Parker Hannifin said shareholders will receive 800 pence per share in cash, valuing Meggitt's existing issued and to be issued ordinary share capital at approximately £6.3bn ($8.8bn).
The price represents a premium of approximately 70.5% to the closing price of 469.1 pence per Meggitt Share on 30 July 2021, the last business day before this announcement.
Parker Hannifin said it believes the acquisition is "strategically and culturally compelling" for both companies.
The acquisition of Meggitt nearly doubles the size of Parker's aerospace systems segment.
Under the terms of the deal, Meggitt will still be headquartered in the UK, with majority UK national board members.

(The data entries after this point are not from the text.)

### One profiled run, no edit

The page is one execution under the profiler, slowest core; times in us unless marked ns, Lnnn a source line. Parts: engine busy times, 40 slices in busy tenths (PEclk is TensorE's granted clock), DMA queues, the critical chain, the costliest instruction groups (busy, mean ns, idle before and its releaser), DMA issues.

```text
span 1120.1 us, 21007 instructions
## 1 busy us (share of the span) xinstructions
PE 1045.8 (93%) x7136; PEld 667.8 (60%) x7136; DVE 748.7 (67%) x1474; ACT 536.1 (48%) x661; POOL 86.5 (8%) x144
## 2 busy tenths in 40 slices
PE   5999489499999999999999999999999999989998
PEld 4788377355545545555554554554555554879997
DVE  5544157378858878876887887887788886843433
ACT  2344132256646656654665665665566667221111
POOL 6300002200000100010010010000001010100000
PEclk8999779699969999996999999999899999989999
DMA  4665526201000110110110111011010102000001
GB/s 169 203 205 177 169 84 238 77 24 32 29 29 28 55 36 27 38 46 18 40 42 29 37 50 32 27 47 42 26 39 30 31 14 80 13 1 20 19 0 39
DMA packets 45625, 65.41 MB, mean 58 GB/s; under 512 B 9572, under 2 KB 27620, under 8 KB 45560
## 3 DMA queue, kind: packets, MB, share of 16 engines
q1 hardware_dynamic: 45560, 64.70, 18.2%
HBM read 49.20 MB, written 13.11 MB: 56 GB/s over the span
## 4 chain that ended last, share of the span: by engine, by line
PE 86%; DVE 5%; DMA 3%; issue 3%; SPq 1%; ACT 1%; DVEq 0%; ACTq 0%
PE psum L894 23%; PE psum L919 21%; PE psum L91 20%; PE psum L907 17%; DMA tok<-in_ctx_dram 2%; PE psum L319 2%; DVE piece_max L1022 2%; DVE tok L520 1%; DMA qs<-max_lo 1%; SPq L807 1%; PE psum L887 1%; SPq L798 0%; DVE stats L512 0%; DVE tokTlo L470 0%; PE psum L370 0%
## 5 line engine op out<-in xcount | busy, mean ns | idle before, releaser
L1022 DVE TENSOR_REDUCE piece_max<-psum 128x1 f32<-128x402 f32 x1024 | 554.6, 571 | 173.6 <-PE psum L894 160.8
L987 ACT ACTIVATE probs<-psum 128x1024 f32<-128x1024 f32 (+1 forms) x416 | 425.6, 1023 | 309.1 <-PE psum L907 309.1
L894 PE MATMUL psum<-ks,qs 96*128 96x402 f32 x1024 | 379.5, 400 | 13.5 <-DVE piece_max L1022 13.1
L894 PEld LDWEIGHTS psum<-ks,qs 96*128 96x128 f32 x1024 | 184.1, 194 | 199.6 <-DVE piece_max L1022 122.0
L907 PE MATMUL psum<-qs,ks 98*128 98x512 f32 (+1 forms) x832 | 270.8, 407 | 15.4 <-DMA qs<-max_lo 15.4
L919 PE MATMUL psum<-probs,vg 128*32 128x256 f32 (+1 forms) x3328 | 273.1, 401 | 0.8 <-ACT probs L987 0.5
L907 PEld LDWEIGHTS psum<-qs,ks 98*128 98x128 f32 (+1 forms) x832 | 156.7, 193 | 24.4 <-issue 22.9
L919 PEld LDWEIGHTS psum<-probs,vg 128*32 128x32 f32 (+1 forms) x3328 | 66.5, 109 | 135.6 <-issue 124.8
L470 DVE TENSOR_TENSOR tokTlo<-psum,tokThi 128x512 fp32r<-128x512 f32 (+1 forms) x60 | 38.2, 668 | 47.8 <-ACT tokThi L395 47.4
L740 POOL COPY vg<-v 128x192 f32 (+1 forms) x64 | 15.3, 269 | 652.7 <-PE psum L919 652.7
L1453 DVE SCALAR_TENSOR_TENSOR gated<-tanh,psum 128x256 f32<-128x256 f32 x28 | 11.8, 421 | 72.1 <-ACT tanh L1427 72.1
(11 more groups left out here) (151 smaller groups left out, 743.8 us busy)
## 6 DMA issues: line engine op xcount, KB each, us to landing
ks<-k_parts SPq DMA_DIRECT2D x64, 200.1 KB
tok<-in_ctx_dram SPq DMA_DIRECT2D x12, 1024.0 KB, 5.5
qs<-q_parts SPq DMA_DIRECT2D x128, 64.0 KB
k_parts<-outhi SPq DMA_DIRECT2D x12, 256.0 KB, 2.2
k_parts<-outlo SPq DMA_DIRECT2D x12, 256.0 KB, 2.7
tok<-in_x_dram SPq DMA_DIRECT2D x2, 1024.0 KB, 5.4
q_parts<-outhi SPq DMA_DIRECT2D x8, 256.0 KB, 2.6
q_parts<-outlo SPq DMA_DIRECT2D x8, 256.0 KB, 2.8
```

It will also hold to Meggitt's commitment to commit to reduce net carbon emissions by 50% by 2025 and achieving net zero greenhouse gas emissions by 2050 across the existing Meggitt business.

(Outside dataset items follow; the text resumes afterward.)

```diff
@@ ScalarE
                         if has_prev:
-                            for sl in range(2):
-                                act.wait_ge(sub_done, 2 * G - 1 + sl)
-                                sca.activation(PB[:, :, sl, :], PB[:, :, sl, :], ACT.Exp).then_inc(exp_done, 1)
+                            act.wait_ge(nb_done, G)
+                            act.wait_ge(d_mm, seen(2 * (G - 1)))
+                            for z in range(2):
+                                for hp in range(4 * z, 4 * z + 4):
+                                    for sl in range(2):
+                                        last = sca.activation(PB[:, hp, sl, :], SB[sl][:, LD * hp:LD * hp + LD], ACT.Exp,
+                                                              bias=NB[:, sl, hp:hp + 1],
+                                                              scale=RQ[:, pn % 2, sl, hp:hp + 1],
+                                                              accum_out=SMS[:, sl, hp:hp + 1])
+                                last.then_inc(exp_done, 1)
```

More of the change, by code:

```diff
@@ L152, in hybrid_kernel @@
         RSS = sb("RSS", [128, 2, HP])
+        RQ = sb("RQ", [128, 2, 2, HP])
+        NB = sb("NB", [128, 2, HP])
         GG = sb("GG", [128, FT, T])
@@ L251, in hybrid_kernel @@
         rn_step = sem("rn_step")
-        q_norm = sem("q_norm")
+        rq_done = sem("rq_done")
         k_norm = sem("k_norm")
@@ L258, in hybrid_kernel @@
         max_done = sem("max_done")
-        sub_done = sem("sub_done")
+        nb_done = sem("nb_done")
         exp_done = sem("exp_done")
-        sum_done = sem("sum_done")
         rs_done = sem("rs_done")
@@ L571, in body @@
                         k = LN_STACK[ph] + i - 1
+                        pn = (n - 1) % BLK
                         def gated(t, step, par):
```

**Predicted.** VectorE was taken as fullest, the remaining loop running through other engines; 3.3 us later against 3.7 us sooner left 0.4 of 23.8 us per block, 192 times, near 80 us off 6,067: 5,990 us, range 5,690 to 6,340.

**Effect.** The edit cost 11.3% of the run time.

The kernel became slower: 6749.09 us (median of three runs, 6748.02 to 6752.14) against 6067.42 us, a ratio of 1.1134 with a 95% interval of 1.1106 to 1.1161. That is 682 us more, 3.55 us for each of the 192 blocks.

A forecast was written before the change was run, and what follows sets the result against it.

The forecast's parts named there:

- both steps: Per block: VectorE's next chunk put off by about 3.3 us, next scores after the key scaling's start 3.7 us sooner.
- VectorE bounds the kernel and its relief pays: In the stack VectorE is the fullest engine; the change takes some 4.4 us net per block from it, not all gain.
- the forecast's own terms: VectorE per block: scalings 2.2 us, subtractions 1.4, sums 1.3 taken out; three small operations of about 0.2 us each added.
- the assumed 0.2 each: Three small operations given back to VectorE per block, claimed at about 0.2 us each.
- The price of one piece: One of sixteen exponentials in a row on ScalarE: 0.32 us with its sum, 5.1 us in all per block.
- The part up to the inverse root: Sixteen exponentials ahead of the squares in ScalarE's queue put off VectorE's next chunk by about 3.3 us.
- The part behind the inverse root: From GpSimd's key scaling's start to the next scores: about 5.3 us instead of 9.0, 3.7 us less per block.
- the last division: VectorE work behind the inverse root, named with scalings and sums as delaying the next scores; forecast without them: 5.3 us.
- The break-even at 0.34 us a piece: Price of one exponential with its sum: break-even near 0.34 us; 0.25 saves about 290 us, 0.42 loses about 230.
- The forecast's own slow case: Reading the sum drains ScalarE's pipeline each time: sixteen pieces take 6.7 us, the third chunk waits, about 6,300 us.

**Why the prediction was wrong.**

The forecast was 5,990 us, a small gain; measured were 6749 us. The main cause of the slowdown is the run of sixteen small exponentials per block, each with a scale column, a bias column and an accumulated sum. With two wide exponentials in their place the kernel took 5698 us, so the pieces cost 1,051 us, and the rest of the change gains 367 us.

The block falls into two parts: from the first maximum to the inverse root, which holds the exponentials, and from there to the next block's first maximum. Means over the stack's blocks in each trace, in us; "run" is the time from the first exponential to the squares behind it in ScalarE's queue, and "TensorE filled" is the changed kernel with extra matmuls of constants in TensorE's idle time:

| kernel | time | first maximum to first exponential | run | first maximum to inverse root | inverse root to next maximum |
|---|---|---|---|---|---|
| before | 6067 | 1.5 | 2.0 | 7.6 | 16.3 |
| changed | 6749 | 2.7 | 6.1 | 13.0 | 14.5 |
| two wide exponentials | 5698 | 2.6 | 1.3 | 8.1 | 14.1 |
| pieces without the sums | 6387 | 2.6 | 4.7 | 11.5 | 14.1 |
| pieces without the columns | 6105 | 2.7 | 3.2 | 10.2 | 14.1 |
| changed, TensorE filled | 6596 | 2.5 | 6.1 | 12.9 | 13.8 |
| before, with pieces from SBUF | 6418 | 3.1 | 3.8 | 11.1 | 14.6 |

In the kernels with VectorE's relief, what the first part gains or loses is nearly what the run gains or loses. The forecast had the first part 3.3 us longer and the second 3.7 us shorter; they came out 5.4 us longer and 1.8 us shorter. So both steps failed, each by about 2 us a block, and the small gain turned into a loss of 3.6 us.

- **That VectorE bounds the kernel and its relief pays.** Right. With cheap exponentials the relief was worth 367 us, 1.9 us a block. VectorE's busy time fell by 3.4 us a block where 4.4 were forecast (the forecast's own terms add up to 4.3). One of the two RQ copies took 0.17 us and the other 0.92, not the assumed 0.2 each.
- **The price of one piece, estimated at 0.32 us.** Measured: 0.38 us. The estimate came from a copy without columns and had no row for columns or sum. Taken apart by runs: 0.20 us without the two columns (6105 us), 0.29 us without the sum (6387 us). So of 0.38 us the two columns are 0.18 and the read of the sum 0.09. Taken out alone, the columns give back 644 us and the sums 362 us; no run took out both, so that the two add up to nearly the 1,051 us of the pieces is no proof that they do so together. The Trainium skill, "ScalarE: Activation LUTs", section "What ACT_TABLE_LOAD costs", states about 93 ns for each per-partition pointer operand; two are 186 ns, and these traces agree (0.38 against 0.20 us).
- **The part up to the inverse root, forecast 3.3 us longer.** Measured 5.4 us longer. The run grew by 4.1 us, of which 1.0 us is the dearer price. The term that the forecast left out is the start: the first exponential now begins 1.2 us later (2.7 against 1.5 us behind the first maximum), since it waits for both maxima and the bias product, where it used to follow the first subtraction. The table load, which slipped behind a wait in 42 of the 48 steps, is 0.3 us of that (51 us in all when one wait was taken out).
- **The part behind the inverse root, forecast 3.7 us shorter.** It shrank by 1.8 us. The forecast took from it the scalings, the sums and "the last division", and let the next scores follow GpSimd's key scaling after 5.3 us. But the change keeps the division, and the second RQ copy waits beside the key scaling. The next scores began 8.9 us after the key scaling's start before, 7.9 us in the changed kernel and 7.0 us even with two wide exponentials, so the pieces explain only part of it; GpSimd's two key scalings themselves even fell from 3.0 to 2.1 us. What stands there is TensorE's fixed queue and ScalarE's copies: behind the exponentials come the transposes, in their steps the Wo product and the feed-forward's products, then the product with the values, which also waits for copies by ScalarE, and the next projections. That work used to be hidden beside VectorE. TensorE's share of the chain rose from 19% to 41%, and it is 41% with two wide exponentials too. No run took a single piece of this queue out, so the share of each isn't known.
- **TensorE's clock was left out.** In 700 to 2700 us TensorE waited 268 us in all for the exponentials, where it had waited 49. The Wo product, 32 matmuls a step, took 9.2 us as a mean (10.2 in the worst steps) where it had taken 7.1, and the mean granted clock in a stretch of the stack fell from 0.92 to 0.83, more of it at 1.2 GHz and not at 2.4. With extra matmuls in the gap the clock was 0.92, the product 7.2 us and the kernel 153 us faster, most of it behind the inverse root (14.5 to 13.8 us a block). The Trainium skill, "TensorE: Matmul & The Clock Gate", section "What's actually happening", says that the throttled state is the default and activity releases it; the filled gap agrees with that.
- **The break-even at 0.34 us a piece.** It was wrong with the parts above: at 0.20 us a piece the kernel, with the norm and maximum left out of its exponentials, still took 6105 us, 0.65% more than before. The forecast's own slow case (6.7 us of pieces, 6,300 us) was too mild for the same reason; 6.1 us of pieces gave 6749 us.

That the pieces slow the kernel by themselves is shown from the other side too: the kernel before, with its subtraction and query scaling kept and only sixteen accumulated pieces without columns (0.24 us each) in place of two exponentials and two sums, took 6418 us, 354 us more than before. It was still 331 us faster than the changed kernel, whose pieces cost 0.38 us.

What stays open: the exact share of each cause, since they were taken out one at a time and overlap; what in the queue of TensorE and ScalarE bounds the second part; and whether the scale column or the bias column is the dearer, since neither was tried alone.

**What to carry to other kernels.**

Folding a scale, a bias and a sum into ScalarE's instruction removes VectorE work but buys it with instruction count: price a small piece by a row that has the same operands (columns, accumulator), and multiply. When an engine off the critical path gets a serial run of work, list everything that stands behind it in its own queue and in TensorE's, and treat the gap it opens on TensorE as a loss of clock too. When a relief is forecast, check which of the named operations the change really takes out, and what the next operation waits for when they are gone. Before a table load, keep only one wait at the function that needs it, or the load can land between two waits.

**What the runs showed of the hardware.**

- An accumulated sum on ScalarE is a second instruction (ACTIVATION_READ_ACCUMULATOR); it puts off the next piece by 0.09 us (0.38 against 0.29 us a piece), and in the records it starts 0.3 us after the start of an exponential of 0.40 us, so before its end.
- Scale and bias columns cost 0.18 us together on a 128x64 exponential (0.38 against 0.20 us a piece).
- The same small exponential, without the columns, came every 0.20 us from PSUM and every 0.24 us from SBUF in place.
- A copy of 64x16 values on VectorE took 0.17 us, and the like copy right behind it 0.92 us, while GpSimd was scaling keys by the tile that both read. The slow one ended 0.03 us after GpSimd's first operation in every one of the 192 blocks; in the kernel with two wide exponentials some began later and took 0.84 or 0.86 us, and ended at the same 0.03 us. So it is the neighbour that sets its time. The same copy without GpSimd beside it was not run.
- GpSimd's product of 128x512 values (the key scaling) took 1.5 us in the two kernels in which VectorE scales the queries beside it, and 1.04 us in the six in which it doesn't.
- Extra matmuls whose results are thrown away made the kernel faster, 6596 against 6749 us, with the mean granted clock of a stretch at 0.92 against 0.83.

"During our longstanding presence in the UK we have built great respect for Meggitt, its heritage, and its place in British industry. Our own journey over more than 100 years has taught us the importance of a strong culture and reputation," said Tom Williams, chairman and CEO of Parker.
In Meggitt's interim results it said that it would not be paying an interim dividend due to "ongoing market conditions".
It expects underlying operating profit ahead of 2020 and positive free cash flow.
The company said that defence spending in the UK remained robust and is forecast to be up 6% in 2021, with the outlook for defence spending in the EU also solid. In the US, defence spending is expected to exceed the $2tn mark.